Вылет назначили на четыре утра, самое тихое время. Новый механик, кривоногий казах – Кожухов никак не мог запомнить его заковыристую фамилию – сквозь зевоту пожелал им удачи. Заклокотал мотор, самолет вздрогнул, подчиняясь податливым рычагам. Счастливый Кожухов улыбнулся – миг взлета, отрыва от тверди, до сих пор оставался для него чудом. Он мечтал о небе с того дня, как мальчишкой впервые увидел неуклюжий летательный аппарат. И всякий раз как пересечения крыш, дорог, рек и гор превращались в огромный клетчатый плат, простертый под крылом железной птицы, он вспоминал «Сбылось!». От полноты чувств Кожухов заложил петлю, Марцинкевич последовал за ним, как приклеенный. Будь это в августе сорокового, где-нибудь на московском аэродроме, как бы хорошо вышло покрутить фигуры высшего пилотажа в черном, прохладном, как речная вода, небе…
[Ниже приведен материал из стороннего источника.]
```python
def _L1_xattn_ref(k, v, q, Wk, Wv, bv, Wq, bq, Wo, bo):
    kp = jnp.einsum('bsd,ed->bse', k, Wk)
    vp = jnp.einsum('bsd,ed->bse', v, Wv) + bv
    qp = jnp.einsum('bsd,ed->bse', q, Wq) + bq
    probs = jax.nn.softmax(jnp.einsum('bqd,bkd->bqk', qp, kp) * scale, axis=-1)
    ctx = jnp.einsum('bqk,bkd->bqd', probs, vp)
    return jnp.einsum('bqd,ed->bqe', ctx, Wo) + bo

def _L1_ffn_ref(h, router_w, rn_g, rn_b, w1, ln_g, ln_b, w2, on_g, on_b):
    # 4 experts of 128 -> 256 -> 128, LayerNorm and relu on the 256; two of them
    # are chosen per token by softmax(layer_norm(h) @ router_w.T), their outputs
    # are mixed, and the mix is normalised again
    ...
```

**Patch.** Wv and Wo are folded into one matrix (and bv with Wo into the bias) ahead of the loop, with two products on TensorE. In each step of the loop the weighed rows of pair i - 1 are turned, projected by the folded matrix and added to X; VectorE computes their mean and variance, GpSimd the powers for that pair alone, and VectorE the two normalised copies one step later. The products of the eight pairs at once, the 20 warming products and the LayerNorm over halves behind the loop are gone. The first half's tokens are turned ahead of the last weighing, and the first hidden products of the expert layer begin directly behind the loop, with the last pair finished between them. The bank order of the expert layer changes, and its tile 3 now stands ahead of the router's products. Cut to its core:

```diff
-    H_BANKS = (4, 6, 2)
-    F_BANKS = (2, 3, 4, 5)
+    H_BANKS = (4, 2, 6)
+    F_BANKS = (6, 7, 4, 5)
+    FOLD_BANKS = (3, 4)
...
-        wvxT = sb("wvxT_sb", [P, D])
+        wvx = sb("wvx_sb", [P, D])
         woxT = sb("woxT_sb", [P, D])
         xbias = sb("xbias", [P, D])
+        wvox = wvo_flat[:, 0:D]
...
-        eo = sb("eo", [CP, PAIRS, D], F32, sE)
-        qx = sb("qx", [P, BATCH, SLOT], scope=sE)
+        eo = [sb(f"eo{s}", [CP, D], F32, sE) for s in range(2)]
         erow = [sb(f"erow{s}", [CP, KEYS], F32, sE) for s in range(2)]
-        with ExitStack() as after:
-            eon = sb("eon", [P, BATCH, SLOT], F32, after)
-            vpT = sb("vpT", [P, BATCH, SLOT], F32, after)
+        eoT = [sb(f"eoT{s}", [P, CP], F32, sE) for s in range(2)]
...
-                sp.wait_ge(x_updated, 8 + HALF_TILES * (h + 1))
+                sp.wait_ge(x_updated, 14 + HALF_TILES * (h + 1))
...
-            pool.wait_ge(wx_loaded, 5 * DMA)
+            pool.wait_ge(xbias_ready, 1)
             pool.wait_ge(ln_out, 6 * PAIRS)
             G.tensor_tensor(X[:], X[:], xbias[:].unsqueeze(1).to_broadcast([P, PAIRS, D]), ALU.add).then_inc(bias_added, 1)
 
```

Линию фронта они миновали легко. Темь стояла глухая, шли по приборам, Кожухов бегло сверялся с картой. Земля внизу казалась одинаково безразличной к войне и миру, словно большое животное со смоляной лоснящейся спиной. Ровный рокот моторов навевал неудержимую дрему, чтобы не клевать носом Кожухов отламывал крохотные кусочки от большого ломтя пористого шоколада и сосал их, смакуя на языке горьковатый вкус. Он думал о Тасе, от которой уже две недели не было писем, о новенькой летной куртке, о глупой ссоре с капитаном Кравцовым, который спаивал молодых и бахвалился, что с похмелья садился за штурвал как ни в чем не бывало. О неподвижном взгляде убитого немца – молодой, рыжеватый парень просто лежал навзничь посреди поля, как будто заснул, раскинув руки среди ромашек. Летчику захотелось пить, рука потянулась к фляжке – и вдруг ослепительный свет резанул по глазам. Прожектор… второй, третий. Следом ударили зенитки. Самолет ощутимо тряхнуло. Не задумавшись, Кожухов резким толчком толкнул штурвал от себя, заложил петлю и снова выскользнул в непроглядную темень. Ведомый ушел в другую сторону. Что-то бухнуло совсем рядом. Кожухов оглянулся – Марцинкевич горел, яркое пламя билось под правым крылом, ползло по фюзеляжу, подбираясь к хвосту. Испугаться за напарника он не успел – с ловкостью конькобежца дымящийся самолет скользнул в пике, накренился и сбил огонь. «Ай да Адам!» с гордостью подумал Кожухов.